「生き残ってくれてありがとう」男たちの大和 YAMATO 近大さんの映画レビュー(感想・評価)
生き残ってくれてありがとう
この映画が公開された2005年は終戦60年に当たり、多くの戦争を意識した映画が作られたが、いずれも変化球で単なる娯楽作でしかなかった。「ローレライ」「戦国自衛隊1549」「亡国のイージス」…。
真っ正面から描き、最も心に残ったのは、この「男たちの大和」だけだった。
プロデューサーは角川春樹なので、戦艦大和を題材にしたどんなにクサい内容で戦争美化の映画になるのかと思ったら、そうではなく、なかなか胸に迫る感動作だった事に正直驚いた。
大抵日本で戦争大作映画を作るとなると、ビッグスターが軍の上層部を演じ、当時の背景や戦略などを描く少々取っ付きにくいものが多いが、本作は少年兵の目線で描かれ、分かり易くすんなり作品に入って行けた。
史実に沿った実録戦争映画の場合は前者でイイが、戦争の虚しさや哀しさを描く場合だったら、後者。勿論本作は後者に当たる。
少年兵たちは国の為ではなく、家族や愛する者をただ守る為に戦った。そして散って行った。

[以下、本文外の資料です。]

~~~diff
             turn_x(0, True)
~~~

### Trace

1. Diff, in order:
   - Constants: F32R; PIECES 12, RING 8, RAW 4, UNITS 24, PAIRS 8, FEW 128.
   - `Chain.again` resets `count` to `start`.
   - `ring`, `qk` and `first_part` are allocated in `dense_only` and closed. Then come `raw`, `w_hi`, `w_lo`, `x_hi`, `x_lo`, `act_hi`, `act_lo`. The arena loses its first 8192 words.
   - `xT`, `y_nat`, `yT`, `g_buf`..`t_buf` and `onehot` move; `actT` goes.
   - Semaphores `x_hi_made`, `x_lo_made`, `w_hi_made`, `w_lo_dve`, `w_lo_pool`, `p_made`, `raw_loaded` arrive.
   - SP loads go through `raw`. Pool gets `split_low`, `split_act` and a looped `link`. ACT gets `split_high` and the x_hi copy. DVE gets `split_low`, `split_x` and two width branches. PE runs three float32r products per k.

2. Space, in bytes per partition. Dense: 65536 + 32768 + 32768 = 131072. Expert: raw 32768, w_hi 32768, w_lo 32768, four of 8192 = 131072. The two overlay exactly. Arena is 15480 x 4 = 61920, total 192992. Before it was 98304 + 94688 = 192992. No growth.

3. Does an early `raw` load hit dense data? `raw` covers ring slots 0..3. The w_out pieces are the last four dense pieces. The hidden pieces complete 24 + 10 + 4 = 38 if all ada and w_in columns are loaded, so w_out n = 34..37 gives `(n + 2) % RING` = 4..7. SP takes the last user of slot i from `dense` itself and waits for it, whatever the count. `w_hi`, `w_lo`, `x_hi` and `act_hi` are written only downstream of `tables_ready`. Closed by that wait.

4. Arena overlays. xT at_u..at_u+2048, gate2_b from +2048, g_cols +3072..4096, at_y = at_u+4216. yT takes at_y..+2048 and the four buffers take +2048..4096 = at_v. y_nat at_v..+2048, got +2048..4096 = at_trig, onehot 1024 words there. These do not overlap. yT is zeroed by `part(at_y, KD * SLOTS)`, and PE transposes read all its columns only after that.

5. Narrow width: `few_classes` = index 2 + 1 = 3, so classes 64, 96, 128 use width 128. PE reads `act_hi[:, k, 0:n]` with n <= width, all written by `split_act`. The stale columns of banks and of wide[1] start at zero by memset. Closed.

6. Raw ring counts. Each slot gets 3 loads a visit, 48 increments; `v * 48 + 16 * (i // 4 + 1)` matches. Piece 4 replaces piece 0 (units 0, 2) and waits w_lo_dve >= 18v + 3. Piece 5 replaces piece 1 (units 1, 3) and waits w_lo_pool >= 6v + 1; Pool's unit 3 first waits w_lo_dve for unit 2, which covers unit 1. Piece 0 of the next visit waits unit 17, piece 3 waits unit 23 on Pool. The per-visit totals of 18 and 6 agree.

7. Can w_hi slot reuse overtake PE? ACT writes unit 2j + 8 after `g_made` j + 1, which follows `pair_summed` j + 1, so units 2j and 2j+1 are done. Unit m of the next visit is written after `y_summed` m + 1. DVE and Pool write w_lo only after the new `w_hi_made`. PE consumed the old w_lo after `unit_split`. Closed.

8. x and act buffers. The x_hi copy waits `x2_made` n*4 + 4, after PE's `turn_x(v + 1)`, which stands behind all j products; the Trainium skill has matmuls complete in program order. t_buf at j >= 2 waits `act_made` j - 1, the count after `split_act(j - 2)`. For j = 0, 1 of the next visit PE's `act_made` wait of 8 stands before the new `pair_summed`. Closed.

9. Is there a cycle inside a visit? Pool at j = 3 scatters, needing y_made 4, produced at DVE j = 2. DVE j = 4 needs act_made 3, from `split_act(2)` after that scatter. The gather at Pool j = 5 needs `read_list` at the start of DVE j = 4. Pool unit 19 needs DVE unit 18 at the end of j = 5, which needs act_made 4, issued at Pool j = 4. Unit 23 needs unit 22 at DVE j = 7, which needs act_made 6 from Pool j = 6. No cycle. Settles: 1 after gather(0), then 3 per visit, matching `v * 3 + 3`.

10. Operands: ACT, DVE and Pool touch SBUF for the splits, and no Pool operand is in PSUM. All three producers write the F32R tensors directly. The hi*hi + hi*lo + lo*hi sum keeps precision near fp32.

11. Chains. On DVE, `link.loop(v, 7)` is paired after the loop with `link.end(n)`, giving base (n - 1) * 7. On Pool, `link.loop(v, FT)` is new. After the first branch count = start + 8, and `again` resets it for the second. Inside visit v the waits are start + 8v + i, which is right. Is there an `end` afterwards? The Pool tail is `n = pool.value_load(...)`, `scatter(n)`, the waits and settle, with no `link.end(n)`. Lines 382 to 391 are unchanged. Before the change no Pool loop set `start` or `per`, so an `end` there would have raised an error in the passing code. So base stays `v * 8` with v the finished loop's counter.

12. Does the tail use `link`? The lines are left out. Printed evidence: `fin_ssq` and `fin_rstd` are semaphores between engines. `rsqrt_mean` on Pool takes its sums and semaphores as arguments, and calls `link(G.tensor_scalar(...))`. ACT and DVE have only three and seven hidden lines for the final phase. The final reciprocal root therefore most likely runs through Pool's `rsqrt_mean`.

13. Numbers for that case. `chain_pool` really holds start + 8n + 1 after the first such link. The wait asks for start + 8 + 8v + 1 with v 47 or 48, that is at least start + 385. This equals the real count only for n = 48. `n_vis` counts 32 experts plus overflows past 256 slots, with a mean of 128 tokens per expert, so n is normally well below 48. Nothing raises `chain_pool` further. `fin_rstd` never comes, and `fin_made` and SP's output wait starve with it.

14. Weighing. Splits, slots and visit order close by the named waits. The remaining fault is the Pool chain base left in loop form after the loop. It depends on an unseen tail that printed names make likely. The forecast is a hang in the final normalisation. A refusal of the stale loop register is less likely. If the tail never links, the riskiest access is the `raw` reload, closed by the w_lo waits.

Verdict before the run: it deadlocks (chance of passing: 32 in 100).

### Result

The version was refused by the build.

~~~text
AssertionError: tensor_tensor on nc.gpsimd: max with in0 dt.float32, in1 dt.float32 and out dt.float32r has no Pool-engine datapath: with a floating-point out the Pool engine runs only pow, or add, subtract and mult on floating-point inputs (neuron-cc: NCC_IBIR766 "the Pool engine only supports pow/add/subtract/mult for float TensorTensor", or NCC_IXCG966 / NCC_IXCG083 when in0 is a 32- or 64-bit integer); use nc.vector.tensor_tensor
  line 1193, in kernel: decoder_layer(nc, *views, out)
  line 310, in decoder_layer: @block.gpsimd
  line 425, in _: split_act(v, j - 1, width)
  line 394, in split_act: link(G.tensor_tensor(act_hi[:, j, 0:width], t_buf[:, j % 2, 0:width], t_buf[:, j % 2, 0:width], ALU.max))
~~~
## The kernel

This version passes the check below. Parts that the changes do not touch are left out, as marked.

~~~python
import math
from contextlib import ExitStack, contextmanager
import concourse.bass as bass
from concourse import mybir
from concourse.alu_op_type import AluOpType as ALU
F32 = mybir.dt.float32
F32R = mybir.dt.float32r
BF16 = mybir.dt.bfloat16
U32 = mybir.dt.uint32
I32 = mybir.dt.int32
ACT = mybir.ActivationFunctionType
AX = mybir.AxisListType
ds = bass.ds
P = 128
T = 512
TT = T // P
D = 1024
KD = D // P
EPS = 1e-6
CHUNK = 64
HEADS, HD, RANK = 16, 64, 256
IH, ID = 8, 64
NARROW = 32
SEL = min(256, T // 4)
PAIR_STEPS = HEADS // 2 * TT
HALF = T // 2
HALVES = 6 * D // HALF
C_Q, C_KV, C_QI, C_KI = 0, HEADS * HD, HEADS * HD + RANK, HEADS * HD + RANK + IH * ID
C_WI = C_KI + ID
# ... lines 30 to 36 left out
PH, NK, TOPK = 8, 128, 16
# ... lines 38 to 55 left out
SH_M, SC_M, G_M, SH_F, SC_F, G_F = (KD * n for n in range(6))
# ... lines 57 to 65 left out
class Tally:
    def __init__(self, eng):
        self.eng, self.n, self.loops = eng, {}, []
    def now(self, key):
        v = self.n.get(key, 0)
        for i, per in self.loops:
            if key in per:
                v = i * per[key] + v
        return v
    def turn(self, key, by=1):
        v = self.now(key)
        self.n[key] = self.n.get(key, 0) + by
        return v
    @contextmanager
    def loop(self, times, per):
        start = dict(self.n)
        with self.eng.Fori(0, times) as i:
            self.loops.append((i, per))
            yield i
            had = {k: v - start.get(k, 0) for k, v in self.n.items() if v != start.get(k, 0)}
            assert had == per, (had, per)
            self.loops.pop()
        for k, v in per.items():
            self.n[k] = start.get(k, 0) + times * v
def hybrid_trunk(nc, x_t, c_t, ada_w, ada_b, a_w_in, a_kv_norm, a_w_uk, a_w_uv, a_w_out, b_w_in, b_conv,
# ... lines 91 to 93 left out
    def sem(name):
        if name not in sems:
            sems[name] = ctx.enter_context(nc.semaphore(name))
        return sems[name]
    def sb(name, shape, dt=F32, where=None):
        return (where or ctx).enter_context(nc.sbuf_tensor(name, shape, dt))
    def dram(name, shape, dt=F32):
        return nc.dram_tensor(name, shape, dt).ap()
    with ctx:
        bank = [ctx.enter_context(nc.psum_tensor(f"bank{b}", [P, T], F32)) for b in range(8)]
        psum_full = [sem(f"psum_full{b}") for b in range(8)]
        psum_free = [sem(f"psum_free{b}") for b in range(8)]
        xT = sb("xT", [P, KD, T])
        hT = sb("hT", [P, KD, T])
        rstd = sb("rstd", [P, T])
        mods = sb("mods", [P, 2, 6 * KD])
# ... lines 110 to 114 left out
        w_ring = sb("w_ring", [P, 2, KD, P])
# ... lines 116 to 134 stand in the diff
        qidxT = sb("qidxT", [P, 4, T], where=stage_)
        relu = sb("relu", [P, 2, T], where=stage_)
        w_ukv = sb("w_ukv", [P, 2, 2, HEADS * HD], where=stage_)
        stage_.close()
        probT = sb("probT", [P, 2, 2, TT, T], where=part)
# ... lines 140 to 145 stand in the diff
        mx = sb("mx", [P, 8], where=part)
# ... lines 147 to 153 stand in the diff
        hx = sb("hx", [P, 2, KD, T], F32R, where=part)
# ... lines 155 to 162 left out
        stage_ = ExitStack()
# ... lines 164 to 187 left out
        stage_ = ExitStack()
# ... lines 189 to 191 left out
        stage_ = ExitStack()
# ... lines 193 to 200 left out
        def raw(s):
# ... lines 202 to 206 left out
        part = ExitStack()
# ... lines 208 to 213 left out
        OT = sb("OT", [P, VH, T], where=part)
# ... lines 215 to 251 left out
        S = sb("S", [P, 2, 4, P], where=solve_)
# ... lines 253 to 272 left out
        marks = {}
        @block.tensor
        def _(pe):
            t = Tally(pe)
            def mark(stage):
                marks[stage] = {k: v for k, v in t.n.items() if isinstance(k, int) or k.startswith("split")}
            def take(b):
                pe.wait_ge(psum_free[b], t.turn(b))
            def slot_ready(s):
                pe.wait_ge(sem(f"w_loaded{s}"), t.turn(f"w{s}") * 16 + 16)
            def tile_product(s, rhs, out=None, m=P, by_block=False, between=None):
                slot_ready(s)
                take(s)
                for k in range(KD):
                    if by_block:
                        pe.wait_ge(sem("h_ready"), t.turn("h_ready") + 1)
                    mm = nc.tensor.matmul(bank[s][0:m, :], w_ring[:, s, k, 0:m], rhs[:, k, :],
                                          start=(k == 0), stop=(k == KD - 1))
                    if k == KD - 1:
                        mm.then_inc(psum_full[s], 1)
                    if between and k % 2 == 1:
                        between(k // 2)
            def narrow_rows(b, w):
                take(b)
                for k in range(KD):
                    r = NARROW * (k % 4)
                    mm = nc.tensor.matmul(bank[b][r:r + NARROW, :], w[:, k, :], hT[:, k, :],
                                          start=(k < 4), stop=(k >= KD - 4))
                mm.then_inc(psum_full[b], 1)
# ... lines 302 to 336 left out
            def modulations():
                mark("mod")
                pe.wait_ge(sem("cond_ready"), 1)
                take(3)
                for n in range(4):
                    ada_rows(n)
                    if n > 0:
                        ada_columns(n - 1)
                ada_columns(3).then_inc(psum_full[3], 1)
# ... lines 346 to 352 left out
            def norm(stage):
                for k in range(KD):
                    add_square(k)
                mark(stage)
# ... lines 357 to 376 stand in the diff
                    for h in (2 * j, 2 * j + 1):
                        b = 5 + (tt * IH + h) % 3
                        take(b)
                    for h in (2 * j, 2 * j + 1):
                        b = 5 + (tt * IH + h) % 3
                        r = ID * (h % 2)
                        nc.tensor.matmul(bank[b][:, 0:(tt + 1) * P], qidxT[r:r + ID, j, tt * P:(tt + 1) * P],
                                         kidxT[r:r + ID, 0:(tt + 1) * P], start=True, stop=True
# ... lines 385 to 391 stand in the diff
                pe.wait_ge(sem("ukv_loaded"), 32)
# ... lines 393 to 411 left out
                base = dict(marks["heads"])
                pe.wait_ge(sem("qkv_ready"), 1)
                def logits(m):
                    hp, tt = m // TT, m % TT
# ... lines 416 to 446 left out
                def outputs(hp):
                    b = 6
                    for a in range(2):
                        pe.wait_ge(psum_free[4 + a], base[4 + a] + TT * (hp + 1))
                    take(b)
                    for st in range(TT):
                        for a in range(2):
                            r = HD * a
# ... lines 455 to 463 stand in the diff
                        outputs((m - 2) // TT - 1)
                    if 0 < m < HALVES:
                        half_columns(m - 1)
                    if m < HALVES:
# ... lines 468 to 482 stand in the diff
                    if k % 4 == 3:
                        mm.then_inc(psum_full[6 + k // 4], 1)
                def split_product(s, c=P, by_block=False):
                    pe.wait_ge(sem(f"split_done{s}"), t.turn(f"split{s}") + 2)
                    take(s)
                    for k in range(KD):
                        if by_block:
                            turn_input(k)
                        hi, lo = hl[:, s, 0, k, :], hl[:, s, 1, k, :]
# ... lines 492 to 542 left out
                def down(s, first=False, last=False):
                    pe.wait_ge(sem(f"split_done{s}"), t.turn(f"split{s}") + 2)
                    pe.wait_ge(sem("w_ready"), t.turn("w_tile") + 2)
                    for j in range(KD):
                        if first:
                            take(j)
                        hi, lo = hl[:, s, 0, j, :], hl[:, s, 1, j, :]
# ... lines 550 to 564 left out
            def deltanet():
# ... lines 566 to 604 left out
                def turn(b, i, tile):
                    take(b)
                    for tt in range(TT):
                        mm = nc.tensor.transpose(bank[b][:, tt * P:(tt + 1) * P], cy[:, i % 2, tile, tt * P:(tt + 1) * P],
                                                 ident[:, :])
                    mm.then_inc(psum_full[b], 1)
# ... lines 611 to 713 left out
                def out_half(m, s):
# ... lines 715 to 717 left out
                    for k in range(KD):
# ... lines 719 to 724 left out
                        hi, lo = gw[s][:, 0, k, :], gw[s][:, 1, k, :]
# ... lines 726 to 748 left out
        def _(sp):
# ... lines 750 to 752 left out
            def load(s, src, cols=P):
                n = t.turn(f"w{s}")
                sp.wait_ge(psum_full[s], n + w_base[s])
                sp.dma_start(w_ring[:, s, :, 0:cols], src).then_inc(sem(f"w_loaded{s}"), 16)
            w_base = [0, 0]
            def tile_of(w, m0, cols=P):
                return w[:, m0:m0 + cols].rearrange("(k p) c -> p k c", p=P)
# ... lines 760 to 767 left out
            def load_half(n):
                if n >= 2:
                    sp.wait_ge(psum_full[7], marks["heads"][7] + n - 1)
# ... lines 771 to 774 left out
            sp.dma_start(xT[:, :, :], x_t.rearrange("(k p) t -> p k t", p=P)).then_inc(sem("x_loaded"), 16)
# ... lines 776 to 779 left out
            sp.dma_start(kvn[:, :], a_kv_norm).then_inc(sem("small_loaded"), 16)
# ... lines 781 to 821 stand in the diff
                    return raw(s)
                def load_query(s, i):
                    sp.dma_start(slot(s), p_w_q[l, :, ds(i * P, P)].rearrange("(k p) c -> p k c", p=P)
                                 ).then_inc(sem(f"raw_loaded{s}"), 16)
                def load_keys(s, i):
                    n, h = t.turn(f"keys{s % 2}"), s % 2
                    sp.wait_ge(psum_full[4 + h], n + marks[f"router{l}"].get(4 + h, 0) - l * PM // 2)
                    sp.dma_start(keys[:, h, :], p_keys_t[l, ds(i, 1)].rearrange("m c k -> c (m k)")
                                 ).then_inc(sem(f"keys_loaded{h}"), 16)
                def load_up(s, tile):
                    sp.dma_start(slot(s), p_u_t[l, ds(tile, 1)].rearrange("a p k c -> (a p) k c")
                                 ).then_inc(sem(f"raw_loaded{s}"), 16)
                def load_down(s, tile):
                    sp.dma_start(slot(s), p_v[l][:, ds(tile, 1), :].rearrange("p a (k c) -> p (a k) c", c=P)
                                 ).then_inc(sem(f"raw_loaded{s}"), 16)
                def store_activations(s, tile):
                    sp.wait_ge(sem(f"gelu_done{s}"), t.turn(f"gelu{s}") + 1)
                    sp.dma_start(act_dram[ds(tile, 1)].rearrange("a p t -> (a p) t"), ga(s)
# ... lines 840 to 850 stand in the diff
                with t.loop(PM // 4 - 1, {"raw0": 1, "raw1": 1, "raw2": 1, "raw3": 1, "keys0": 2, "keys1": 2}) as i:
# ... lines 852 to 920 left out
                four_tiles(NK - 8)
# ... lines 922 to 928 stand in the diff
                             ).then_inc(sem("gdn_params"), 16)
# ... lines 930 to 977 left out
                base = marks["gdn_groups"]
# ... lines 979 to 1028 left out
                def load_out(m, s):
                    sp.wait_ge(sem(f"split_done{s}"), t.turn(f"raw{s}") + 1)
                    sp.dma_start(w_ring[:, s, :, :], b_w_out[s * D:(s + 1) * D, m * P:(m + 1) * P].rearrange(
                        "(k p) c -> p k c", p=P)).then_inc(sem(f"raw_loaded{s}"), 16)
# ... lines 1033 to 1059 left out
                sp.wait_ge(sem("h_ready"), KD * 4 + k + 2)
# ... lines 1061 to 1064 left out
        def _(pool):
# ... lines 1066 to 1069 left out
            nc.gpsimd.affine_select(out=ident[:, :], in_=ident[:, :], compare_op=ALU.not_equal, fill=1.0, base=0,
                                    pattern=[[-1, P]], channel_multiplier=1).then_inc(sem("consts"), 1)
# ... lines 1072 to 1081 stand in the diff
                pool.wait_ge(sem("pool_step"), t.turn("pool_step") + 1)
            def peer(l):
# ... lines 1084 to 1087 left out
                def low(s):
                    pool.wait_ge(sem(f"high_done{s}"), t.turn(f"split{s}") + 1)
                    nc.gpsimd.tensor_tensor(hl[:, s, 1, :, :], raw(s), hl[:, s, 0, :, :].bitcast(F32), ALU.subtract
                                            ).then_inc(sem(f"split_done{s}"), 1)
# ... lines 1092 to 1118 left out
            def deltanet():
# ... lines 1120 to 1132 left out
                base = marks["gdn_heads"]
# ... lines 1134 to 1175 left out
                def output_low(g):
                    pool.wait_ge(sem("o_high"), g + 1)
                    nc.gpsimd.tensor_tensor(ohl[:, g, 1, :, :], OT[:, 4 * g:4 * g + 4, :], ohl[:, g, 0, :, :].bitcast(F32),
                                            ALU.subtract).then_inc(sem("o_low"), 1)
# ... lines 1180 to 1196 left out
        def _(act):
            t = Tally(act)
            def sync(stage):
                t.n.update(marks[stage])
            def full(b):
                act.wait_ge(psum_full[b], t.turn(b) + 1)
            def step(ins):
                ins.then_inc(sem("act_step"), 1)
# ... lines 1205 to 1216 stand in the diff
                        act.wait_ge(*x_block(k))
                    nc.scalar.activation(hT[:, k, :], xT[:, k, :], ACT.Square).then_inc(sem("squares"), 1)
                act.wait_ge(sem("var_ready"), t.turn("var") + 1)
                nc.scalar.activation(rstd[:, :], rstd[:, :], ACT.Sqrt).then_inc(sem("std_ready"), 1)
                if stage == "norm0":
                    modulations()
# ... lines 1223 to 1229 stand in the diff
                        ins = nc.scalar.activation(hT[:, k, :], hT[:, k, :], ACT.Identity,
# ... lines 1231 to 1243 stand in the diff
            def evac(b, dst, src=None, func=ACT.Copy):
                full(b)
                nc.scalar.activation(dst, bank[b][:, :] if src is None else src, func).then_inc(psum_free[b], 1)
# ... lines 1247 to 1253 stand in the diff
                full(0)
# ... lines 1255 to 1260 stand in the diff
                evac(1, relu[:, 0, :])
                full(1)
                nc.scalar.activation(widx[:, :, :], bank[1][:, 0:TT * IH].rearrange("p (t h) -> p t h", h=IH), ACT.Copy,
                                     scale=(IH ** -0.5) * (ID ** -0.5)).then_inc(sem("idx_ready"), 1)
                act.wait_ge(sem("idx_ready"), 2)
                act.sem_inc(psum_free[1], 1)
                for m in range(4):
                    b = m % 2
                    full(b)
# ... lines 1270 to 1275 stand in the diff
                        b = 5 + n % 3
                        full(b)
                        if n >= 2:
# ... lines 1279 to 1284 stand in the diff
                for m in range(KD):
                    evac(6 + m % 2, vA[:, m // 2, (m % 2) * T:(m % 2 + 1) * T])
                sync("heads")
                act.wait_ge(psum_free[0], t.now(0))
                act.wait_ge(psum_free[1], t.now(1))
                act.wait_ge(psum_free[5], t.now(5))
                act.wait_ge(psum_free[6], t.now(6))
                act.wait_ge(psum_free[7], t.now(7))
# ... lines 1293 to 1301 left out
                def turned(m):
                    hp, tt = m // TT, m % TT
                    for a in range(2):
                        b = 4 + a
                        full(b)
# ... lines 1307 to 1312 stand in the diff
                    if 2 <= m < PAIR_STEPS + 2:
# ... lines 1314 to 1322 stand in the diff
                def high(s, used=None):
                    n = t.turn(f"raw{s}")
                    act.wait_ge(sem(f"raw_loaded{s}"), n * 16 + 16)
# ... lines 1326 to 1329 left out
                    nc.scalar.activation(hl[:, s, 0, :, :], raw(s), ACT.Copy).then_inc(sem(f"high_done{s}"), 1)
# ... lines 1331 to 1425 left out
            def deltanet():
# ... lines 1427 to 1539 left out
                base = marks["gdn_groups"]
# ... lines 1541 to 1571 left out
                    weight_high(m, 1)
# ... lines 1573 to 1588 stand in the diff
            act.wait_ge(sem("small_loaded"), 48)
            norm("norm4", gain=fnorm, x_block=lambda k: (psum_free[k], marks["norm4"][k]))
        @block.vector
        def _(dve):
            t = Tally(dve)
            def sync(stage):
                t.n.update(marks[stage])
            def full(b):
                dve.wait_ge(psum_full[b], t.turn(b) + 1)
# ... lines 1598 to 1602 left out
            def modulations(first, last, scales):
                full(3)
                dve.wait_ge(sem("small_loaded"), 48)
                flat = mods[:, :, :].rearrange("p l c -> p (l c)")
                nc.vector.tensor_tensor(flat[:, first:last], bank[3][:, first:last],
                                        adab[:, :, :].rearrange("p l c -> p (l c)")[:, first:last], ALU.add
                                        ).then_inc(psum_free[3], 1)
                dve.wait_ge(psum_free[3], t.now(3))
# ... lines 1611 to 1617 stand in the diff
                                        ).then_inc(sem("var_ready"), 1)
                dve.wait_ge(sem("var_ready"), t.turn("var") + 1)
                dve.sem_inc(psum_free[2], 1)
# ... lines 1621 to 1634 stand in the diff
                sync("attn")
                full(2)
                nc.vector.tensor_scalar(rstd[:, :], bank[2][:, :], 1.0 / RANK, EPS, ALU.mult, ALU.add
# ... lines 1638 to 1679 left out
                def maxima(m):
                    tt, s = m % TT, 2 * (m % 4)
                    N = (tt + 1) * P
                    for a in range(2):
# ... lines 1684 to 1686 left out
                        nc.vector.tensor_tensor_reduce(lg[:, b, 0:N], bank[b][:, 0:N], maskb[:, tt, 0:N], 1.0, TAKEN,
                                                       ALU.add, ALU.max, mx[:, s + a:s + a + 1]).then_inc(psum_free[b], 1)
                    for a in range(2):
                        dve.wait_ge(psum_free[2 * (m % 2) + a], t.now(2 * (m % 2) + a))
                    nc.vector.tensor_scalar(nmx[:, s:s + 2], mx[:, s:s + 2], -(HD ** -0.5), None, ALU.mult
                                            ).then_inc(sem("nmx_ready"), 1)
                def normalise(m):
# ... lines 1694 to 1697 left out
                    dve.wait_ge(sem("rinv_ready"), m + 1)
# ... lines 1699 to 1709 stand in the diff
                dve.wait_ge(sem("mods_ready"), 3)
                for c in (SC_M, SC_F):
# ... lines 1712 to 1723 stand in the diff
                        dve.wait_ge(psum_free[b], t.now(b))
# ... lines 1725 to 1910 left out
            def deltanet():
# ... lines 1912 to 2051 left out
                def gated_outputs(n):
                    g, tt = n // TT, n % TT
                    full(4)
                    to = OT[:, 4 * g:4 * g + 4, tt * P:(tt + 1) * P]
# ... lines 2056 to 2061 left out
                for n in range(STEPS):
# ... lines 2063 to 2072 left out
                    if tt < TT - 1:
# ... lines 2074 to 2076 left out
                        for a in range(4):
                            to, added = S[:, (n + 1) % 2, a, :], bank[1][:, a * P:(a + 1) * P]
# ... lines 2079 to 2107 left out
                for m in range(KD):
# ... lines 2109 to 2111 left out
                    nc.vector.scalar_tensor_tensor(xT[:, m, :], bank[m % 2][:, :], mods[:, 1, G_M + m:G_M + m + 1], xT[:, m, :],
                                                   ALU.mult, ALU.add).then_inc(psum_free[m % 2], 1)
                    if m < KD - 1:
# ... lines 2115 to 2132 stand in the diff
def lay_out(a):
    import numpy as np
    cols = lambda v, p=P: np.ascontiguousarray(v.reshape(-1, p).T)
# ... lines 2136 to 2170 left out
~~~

少年たちにそんな重荷を背負わせ、明日の日本の芽となる彼らの命を無駄に散らせた戦争は、やはり大きな罪だ。
生きて帰って来た者には容赦ない言葉が浴びせられた。
「何故お前だけ生きて帰って来た?」
「国の為に死んだ者たちに対して恥とは思わないのか?」
しかし、今は違う言葉がはっきりと言える。
生き残ってくれてありがとう、と…。